To calculate the mean, sum up all the values and divide by the total number of values:
Mean = (18 + 26 + 15 + 17 + 7 + 27 + 24 + 17 + 10 + 17 + 23 + 29 + 28 + 18 + 10 + 23 + 16 + 6 + 12 + 26 + 5 + 12 + 23 + 22 + 24 + 14 + 16 + 26 + 19 + 22) / 30
Mean = 18
The mean represents the average value of the dataset.

The mode is the value that appears most frequently in the dataset. In this case, there is no mode because no value appears more than once.

The median is the middle value when the dataset is arranged in ascending order. In this case, we have 30 values, so the median is the average of the 15th and 16th values when arranged in ascending order:
Median = (16 + 17) / 2
Median = 16.5

(ii) To calculate the sample standard deviation, use the following formula:
1. Calculate the mean of the dataset.
2. Subtract the mean from each value and square the result.
3. Sum up all the squared differences.
4. Divide the sum by (n-1), where n is the total number of values.
5. Take the square root of the result.

Calculating step by step:
1. Mean = 18 (from previous calculation)
2. Subtract the mean from each value and square the result:

(18-18)^2 + (26-18)^2 + (15-18)^2 + (17-18)^2 + (7-18)^2 + (27-18)^2 + (24-18)^2 + (17-18)^2 + (10-18)^2 + (17-18)^2 +
(23-18)^2 + (29-18)^2 + (28-18)^2 + (18-18)^2 + (10-18)^2 + (23-18)^2 + (16-18)^2 + (6-18)^2 + (12-18)^2 + (26-18)^2 +
(5-18)^2 + (12-18)^2 + (23-18)^2 + (22-18)^2 + (24-18)^2 + (14-18)^2 + (16-18)^2 + (26-18)^2 + (19-18)^2 + (22-18)^2 = 1522

3. Sum of squared differences = 1522
4. Sample standard deviation = sqrt(1522 / (30-1)) = 5.85 (approximately)

(iii) To calculate quartiles, we first need to arrange the dataset in ascending order:
5, 6, 7, 10, 10, 12, 12, 14, 15, 16, 16, 17, 17, 17, 18, 18, 19, 22, 22, 23, 23, 24, 24, 26, 26, 26, 27, 28, 29.

Lower quartile (Q1) is the median of the lower half of the dataset. In this case, it is the median of the first 15 values: Q1 = (12 + 14) / 2 = 13.

Second quartile (Q2) is the median of the whole dataset, which we calculated earlier as 16.5.

Upper quartile (Q3) is the median of the upper half of the dataset. In this case, it is the median of the last 15 values: Q3 = (24 + 26) / 2 = 25.

(iv) To calculate the interquartile range (IQR), subtract the lower quartile (Q1) from the upper quartile (Q3):
IQR = Q3 - Q1 = 25 - 13 = 12.
The interquartile range represents the range of values where the middle 50% of the dataset lies.

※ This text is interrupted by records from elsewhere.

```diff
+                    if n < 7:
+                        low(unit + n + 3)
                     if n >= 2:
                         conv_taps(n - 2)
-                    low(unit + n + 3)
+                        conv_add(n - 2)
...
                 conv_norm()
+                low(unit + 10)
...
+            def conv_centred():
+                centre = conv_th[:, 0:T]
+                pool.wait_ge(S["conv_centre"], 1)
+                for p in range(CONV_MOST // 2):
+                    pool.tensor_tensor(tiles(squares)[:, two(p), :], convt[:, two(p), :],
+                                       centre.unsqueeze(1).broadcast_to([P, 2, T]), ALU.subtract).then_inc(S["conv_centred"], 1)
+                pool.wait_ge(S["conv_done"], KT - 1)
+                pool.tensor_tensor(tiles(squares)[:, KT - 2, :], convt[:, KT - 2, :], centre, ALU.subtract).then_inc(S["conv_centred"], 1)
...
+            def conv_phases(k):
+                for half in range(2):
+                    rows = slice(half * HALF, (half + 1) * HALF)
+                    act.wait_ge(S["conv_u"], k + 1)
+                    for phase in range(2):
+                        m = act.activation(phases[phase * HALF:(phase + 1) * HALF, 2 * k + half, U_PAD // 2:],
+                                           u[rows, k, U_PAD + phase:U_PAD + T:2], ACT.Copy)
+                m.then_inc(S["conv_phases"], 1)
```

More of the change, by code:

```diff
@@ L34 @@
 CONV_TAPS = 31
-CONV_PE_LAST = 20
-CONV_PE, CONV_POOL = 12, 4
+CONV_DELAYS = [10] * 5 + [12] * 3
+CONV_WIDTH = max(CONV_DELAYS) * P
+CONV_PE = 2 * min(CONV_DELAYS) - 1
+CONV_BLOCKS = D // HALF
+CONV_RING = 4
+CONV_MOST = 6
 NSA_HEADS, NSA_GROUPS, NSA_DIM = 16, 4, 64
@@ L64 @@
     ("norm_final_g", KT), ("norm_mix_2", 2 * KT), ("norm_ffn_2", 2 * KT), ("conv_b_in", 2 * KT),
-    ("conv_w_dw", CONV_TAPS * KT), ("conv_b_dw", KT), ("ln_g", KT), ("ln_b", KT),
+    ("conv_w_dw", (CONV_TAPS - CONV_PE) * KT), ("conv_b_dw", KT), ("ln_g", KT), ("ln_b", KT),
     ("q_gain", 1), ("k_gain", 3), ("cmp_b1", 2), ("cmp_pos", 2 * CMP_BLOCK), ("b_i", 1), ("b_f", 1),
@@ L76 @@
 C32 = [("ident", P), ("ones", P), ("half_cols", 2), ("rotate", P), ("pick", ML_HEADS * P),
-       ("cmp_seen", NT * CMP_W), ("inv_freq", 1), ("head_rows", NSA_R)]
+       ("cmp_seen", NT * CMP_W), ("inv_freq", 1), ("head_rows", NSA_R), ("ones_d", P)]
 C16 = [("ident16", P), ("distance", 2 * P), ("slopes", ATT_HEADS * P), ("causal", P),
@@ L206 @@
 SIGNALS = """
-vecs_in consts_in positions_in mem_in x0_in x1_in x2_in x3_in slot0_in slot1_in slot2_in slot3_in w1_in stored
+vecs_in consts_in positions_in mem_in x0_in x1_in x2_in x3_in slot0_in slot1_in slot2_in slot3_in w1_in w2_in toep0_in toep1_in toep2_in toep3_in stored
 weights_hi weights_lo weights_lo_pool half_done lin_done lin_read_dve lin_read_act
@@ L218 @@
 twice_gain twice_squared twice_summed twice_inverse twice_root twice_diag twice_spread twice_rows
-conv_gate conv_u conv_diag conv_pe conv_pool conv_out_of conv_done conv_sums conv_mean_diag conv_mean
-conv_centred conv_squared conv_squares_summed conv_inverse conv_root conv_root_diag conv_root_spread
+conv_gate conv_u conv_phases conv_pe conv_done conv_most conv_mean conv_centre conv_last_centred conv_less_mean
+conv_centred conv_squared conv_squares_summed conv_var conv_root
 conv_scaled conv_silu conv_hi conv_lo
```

The semi-interquartile range (SIQR) is half of the interquartile range:
SIQR = IQR / 2 = 12 / 2 = 6.
The semi-interquartile range represents the range of values where the middle 25% of the dataset lies.

(v) To calculate the 20th percentile, multiply the total number of values by 0.20 and round it up to the nearest whole number:
20th percentile = 30 * 0.20 = 6 (rounded up).

From the dataset arranged in ascending order, the 20th percentile is the 6th value, which is 7.

To calculate the 85th percentile, multiply the total number of values by 0.85 and round it up to the nearest whole number:
85th percentile = 30 * 0.85 = 26 (rounded up).

From the dataset arranged in ascending order, the 85th percentile is the 26th value, which is 26.